Tina Rouhandeh
Tina Rouhandeh is a multidisciplinary artist whose work fuses Persian calligraphy with contemporary textile practices to form a material language of ritual, memory, and resistance. Born in Tehran in 1977, she graduated from the Iranian Calligraphy Association, one of the most respected institutions for classical Persian arts of script and illumination. Her early training in traditional aesthetics continues to inform a studio practice grounded in repetition, tension, and embodied gesture.
Working with thread, knots, scrolls, and relic-like objects, Rouhandeh creates contemporary pieces that merge the structural discipline of calligraphy with the physicality of fiber. Her work transforms cloth into a gestural field—one that holds grief, endurance, and cultural testimony. These pieces are not illustrative; they are tactile forms of witness, where stitching becomes presence and silence becomes form.
A defining moment in her artistic trajectory occurred in 2018, when she began her studies at the University of Windsor and joined the class of Professor Lisa Baggio.

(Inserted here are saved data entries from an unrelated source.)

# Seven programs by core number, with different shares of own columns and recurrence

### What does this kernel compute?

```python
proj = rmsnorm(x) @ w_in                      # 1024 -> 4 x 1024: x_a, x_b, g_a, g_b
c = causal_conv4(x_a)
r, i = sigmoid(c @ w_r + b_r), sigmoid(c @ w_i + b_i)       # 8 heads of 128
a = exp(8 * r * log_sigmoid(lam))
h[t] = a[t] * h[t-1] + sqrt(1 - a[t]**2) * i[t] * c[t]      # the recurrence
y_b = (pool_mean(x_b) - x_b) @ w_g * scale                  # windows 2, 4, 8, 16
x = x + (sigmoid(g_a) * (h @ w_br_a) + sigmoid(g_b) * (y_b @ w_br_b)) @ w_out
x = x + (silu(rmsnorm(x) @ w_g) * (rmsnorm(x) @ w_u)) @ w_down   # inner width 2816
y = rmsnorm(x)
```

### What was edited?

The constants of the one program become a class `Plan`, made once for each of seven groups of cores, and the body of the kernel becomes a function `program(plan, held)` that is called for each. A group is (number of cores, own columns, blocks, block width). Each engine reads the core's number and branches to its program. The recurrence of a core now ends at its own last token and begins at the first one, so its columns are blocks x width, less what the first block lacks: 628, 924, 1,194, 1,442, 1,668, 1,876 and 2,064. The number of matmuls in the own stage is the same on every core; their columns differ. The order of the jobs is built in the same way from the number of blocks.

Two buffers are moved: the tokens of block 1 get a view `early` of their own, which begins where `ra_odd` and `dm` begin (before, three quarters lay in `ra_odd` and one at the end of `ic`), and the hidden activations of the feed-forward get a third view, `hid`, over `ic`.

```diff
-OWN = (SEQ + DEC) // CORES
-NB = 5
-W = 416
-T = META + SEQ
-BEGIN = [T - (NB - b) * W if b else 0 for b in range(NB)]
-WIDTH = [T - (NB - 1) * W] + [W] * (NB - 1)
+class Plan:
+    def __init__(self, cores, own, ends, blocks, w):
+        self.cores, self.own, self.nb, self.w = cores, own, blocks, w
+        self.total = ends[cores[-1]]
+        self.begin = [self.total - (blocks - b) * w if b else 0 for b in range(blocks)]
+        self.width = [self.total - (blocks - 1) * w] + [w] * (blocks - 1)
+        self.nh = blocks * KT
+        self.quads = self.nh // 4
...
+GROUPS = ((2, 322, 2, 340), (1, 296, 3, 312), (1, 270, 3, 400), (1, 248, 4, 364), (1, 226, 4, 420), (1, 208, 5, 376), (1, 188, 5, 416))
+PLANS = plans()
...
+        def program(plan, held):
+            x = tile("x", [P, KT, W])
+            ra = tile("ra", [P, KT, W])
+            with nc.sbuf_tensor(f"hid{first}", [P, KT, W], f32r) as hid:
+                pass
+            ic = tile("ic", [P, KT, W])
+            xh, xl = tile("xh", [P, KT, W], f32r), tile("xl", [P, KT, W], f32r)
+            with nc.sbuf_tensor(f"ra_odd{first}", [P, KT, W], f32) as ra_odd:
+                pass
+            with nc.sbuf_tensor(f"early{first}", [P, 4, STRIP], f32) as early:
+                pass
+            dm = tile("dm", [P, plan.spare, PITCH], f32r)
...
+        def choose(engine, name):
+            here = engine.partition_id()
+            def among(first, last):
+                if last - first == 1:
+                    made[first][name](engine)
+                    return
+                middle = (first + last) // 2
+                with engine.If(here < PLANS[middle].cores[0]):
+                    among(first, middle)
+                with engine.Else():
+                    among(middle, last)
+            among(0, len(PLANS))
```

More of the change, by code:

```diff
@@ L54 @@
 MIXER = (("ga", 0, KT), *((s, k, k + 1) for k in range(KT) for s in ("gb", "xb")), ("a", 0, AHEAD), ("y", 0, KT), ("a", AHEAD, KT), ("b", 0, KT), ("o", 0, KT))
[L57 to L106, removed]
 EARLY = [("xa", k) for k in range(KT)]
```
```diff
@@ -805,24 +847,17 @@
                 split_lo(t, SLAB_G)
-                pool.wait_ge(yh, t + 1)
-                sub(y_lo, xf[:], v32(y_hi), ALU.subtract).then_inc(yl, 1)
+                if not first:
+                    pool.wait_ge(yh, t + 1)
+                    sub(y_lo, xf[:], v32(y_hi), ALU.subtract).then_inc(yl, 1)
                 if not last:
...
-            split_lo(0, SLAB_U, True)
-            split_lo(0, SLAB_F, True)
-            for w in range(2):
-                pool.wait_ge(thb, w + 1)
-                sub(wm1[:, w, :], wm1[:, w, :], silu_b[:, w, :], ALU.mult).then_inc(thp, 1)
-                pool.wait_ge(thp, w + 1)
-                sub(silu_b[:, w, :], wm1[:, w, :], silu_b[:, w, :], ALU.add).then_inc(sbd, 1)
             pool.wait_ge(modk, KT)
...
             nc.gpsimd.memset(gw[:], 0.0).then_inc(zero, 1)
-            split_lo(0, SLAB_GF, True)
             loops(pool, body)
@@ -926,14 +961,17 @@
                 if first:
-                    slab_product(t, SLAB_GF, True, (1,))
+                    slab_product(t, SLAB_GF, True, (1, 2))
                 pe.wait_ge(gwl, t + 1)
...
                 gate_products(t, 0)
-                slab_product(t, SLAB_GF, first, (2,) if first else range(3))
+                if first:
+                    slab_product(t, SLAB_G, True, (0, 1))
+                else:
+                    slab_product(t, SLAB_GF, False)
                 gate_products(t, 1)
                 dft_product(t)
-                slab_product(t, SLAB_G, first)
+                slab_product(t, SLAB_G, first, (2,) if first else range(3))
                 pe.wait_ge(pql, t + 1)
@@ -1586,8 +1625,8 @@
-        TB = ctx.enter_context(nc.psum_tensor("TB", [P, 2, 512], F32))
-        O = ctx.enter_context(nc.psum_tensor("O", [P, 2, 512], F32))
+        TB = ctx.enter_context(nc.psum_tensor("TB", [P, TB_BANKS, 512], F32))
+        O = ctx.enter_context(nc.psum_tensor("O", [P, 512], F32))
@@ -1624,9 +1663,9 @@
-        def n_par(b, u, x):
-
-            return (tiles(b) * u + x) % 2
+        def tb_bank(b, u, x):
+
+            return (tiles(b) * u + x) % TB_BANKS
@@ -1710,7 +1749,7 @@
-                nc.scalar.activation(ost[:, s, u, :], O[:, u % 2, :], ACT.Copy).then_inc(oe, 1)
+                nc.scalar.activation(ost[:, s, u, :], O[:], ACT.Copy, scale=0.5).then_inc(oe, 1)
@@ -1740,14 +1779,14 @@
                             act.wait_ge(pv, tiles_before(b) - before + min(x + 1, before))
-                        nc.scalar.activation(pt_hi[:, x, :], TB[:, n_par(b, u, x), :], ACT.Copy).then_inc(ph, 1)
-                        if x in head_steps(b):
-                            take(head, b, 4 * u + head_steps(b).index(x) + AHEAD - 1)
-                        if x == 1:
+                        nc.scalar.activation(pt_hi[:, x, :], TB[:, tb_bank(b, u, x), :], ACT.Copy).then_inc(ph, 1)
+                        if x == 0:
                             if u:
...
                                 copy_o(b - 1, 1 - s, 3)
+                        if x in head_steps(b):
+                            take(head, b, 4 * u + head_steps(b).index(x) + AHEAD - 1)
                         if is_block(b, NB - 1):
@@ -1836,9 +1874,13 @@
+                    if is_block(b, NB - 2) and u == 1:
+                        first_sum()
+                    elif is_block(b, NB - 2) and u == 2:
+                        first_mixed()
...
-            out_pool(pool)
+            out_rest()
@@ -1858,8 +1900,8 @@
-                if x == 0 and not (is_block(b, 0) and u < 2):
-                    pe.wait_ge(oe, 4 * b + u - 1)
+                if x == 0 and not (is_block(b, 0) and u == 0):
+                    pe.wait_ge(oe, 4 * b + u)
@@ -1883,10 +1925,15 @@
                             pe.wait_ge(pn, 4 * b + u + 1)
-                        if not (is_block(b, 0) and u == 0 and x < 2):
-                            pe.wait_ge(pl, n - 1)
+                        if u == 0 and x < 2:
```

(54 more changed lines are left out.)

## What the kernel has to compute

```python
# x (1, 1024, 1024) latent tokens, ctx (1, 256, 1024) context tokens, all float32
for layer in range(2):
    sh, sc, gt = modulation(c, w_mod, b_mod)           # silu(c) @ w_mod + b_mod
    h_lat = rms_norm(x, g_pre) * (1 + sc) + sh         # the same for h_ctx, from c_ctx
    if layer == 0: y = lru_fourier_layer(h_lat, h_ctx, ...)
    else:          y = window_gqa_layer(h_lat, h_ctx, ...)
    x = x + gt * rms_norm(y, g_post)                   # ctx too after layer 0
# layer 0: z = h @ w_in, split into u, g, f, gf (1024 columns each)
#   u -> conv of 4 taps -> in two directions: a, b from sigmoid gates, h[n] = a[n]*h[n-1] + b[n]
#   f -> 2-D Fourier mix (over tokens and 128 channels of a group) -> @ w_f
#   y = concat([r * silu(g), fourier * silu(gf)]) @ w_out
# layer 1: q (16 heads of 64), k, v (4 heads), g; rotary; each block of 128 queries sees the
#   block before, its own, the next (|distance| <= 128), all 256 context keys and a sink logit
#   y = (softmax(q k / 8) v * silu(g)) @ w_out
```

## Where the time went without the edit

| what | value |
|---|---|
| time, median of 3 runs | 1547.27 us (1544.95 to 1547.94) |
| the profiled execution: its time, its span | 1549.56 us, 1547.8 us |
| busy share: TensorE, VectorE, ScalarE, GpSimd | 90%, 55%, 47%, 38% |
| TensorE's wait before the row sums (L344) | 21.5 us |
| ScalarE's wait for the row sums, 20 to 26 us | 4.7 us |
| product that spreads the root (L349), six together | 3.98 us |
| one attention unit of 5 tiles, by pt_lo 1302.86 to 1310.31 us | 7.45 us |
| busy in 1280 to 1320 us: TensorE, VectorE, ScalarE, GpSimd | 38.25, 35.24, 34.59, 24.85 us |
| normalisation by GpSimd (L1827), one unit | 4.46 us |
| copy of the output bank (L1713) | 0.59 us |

This experience marked a lasting shift toward conceptual clarity and material inquiry—deepening the way her practice bridges tradition and the urgencies of the present.

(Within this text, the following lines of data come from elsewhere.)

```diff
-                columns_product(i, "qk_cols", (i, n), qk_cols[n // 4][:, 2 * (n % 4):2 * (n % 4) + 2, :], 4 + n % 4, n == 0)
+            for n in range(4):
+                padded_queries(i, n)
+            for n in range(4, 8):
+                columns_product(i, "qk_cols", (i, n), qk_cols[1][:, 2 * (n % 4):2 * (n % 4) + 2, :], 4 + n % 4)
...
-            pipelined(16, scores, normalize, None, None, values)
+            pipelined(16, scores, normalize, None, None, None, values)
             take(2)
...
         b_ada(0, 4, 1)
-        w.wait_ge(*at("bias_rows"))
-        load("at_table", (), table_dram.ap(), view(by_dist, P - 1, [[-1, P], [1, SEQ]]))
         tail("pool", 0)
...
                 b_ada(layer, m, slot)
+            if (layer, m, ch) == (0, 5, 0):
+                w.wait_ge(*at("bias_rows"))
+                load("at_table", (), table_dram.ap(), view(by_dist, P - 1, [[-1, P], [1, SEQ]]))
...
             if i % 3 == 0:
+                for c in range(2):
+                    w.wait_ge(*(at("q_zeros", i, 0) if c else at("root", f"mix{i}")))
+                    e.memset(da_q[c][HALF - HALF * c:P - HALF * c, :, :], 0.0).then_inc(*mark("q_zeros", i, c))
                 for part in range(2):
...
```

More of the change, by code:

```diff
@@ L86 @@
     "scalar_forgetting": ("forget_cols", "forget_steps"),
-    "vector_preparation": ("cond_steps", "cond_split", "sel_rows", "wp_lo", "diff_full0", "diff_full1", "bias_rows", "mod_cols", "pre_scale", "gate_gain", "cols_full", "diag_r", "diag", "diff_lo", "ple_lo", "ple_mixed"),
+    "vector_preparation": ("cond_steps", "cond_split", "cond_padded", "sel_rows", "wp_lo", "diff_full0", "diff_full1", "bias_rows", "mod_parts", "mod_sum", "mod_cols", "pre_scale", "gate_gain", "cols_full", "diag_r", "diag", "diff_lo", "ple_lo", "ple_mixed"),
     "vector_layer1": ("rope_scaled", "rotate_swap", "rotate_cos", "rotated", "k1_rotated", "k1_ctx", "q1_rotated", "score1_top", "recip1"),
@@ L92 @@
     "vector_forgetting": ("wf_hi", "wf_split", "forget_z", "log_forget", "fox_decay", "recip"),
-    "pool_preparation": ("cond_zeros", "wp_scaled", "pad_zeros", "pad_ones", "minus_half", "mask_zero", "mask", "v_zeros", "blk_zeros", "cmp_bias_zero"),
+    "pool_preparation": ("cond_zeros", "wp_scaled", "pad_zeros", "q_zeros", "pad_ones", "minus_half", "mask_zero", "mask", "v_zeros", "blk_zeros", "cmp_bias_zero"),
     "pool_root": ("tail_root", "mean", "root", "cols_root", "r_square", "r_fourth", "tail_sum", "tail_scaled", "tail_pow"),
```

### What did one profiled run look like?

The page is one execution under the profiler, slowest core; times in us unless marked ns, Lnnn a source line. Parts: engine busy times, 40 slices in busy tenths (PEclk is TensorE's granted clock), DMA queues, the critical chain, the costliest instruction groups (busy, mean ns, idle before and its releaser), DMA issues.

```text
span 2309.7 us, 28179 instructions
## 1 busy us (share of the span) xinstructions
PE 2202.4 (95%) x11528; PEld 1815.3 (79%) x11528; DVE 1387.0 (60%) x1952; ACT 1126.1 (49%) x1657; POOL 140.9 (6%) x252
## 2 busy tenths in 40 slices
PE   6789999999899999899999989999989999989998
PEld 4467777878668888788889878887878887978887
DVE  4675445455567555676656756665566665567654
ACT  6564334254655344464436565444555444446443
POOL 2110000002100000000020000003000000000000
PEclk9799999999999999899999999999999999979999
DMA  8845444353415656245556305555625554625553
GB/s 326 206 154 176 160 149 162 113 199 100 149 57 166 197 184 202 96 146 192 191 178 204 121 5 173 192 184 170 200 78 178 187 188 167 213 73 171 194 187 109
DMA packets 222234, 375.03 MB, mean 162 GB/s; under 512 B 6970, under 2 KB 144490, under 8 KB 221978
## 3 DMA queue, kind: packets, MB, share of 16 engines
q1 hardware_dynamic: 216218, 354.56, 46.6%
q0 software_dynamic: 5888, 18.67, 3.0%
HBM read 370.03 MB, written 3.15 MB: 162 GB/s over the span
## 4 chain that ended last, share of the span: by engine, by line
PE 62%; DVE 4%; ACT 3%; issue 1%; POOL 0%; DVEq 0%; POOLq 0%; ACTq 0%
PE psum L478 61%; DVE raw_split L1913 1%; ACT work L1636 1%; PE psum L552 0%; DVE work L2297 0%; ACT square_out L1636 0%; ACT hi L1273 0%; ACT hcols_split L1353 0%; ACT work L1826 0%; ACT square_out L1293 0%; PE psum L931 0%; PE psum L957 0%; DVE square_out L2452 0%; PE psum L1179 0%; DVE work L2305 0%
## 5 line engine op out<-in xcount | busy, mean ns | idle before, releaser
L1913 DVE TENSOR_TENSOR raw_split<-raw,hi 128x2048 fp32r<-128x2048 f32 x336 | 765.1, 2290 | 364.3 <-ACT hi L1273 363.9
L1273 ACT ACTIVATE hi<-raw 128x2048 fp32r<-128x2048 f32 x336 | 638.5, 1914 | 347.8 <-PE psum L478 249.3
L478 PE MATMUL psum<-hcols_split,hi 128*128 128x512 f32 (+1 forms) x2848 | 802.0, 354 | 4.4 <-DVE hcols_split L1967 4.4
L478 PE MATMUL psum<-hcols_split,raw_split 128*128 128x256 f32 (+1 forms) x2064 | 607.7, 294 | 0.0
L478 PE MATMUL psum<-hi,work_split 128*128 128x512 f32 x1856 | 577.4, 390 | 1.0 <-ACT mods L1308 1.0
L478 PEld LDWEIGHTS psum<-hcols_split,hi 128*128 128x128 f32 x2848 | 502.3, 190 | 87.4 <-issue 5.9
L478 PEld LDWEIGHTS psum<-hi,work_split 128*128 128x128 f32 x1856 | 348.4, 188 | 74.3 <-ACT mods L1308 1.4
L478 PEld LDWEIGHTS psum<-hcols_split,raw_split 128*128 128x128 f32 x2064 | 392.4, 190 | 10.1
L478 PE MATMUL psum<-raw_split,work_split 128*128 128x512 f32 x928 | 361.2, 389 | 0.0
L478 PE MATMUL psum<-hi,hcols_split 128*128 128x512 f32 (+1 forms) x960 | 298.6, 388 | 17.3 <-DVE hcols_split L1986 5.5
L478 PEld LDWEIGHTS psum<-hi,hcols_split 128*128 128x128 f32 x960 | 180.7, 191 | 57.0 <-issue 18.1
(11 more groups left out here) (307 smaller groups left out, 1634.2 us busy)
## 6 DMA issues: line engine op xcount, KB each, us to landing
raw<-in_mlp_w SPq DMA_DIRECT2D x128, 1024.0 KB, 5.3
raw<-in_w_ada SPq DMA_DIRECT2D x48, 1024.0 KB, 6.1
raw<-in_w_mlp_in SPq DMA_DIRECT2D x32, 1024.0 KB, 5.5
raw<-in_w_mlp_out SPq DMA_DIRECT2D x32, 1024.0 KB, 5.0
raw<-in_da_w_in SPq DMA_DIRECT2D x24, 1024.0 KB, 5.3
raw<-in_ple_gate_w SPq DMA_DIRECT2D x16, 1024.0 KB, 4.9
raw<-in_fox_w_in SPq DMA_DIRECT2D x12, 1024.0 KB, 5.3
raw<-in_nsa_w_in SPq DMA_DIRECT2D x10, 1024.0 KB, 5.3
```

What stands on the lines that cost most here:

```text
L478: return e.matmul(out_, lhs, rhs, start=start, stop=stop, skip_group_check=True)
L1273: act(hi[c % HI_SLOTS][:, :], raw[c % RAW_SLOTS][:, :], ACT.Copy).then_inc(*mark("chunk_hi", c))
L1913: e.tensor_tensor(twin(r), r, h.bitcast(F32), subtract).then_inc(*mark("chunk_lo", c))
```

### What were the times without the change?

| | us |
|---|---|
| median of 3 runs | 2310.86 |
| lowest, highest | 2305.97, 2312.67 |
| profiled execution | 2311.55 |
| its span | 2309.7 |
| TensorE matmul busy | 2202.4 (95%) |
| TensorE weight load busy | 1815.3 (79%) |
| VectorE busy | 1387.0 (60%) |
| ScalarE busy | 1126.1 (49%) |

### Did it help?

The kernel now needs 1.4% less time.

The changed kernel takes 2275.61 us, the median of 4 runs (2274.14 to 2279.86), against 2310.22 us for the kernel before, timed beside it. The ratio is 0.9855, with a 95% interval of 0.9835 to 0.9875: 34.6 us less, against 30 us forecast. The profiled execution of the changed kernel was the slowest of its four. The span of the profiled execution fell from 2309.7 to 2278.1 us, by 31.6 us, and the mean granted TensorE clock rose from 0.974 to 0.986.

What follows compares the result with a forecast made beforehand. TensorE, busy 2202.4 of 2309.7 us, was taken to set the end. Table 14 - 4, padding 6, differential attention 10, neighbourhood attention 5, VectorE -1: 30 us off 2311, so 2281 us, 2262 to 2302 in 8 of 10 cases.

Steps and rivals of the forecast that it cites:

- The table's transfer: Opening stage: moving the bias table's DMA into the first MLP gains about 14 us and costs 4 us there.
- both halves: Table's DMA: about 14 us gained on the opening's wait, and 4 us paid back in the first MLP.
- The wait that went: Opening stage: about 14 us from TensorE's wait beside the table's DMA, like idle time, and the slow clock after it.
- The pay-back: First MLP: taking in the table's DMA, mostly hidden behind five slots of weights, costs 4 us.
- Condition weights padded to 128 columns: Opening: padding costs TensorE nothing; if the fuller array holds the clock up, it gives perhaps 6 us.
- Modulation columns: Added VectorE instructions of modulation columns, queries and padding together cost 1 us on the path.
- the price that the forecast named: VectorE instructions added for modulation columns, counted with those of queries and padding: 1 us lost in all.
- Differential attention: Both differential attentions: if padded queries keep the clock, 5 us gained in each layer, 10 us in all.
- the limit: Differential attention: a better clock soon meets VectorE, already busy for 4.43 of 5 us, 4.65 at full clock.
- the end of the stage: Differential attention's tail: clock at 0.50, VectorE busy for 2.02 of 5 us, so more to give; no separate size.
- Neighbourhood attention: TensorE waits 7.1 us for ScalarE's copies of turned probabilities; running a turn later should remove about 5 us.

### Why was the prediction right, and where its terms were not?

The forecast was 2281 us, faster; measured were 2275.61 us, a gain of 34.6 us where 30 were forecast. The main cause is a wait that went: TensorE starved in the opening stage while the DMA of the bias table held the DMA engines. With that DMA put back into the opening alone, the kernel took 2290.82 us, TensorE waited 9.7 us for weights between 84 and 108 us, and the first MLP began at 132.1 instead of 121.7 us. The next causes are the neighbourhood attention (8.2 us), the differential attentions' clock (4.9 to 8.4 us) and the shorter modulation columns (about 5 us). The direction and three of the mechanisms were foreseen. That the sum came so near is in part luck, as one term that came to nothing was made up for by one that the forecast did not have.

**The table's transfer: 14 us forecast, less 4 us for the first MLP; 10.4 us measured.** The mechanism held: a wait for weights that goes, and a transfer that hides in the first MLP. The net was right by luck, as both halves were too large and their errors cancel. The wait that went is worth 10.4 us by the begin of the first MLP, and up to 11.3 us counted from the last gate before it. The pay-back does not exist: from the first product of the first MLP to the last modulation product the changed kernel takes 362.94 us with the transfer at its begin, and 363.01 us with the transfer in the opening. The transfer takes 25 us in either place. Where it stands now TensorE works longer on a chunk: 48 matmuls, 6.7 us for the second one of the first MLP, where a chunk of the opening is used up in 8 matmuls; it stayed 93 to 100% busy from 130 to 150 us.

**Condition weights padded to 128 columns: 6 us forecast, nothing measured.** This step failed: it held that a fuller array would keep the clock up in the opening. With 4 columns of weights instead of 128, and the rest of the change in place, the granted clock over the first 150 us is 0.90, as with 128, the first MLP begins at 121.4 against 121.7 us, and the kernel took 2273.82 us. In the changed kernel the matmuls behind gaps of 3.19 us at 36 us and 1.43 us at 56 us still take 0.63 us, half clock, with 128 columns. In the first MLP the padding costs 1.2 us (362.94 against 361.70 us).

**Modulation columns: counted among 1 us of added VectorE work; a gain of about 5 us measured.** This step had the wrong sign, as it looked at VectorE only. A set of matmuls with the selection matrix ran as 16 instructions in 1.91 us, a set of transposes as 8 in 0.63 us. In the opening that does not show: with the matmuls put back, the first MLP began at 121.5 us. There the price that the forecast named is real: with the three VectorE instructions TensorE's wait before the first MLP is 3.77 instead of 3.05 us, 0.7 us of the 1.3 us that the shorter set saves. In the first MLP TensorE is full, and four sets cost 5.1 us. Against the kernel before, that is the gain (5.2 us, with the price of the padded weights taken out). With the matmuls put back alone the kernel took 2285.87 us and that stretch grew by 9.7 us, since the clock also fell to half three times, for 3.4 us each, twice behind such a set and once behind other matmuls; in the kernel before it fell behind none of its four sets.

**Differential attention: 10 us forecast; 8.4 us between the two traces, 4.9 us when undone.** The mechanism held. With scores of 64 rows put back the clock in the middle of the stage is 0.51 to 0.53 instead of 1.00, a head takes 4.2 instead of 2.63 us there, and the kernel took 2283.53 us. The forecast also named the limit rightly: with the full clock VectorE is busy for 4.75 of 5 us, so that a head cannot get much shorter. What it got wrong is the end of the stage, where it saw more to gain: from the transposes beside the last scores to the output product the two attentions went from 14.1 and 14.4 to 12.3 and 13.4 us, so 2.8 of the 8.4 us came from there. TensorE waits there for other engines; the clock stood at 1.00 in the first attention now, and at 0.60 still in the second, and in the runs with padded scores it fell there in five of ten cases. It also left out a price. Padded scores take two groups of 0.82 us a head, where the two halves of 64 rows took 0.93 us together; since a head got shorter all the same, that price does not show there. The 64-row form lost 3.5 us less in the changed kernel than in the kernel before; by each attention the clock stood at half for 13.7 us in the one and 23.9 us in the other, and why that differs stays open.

Her 2023 solo exhibition, Inquiry about Forgotten Birds, addressed the ongoing violations of human rights in Iran and was shortlisted for the GOG Awards. Constructed entirely by hand, the work used traditional calligraphic ruling systems to map large-scale surfaces, inspired by manuscript layout grids. Each line was densely filled with hand stitching, transforming the cloth into a silent script of collective grief.
Rouhandeh’s work has been exhibited in solo and group exhibitions and is held in permanent collections including the Royal Ontario Museum. She lives and works in Windsor, Canada, where she continues her studio practice and teaches Persian calligraphy and hand-stitching. Her work preserves, reclaims, and reactivates—threading the invisible into form and tracing resistance through gesture, repetition, and care.